Originally posted by sgtclub

Quote:
Short term I agree. Long term I don't, but your comment seems to presume that blue collar workers are entitled to earn at least a certain wage for their specific services in perpituity, whether or not there is a demand for those services. Am I reading you correctly?

I am absolute against a permanent tax on investment income, or more precisely put, a double, punitive tax.
Unskilled workers on average suffer long term wage loss from free trade and immigration. And given that globalization is moving up the food chain, skilled workers will as well. I doubt you can prove that gains in purchasing power will make up for that wage loss. If 50.1% of the U.S. population will have a worse standard of living due to free trade and immigration, they should vote against free trade and immigration. They should do that unless there are going to receive full compensation from the 49.9% of the U.S. population that benefits from free trade.
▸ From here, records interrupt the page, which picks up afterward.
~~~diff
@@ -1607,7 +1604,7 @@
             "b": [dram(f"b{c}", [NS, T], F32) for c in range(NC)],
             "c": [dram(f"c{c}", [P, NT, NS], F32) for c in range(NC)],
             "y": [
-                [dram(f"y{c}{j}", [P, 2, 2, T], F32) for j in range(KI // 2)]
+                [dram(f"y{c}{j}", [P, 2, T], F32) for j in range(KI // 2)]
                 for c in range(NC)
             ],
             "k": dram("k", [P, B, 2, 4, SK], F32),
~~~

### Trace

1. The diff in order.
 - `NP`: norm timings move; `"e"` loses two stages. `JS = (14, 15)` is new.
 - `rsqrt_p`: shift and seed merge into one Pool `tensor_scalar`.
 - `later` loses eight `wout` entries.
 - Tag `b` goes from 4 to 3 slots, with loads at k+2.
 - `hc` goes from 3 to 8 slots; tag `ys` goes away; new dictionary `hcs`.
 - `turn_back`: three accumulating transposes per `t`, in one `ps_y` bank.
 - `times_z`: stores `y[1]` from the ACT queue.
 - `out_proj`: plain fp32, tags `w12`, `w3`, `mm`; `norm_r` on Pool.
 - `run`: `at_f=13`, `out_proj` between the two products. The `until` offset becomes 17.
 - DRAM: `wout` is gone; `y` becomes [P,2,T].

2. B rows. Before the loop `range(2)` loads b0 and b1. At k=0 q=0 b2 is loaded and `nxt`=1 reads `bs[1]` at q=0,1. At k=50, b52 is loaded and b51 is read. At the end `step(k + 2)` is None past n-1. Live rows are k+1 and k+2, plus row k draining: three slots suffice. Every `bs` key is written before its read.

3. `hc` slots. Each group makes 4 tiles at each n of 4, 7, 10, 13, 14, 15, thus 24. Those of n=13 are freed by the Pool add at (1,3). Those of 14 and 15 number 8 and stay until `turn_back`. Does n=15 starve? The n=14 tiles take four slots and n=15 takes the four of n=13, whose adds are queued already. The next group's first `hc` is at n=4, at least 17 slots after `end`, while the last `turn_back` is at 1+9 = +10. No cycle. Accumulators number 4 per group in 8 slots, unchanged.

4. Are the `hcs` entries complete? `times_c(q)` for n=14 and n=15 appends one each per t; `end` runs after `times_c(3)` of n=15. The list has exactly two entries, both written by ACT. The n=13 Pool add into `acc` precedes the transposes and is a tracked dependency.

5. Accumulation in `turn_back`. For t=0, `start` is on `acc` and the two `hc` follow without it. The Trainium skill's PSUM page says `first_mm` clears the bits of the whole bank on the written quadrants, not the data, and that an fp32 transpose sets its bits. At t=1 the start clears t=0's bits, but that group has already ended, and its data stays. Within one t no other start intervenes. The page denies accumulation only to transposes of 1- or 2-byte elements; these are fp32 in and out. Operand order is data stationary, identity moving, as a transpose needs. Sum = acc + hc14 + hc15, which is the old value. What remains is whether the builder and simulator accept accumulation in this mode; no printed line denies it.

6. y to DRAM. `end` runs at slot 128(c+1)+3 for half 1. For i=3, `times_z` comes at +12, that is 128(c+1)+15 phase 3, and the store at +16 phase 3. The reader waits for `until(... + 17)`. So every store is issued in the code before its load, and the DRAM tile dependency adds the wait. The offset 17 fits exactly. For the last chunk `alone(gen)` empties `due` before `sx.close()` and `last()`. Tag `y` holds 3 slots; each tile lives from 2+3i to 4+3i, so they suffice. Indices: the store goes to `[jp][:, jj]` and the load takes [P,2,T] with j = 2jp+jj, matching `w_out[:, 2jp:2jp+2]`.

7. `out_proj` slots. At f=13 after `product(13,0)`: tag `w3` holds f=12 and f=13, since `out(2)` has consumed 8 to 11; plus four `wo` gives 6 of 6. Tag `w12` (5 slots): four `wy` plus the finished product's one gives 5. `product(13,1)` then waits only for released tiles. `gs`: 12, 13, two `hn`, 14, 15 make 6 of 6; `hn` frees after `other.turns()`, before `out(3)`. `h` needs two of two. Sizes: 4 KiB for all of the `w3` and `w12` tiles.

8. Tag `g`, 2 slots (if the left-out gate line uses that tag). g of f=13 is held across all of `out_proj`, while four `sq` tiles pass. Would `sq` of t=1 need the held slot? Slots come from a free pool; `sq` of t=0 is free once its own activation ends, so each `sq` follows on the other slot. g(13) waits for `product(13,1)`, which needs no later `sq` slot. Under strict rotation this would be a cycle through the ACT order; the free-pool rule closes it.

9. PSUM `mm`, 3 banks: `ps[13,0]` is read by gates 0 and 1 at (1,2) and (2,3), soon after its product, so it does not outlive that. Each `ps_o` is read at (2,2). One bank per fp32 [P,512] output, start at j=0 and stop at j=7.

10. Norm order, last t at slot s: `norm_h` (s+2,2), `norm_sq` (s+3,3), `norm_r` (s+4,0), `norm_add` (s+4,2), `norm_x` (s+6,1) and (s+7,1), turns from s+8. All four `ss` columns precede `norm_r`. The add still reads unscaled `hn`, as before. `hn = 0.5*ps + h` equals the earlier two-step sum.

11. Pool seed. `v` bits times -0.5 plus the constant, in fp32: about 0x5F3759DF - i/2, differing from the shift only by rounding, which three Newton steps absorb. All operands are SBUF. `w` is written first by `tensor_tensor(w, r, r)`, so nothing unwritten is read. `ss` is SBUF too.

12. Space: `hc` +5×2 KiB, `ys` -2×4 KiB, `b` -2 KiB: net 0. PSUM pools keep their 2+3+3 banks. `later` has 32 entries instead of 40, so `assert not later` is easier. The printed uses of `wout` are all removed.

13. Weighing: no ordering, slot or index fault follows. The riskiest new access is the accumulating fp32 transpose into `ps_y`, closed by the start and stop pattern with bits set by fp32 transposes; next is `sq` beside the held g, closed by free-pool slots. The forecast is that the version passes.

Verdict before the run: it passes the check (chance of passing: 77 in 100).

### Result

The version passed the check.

Retraining is no solution. Free trade and immigration are simply lowering the standard of living for U.S. workers that are substitutes for foreign workers in countries with lower standards of living. Retrain for any job you like, free trade and immigration are depressing wages at all skill levels. The clear beneficiaries of free trade and immigration are foreign workers in undeveloped countries and owners of capital. There is no good reason for U.S. workers to hurt themselves in order to benefit foreign workers and owners of capital.

I'm also in favor of eliminating double taxation of corporate earnings, as long as we hike taxes on high income individuals enough to recoup the losses in revenue.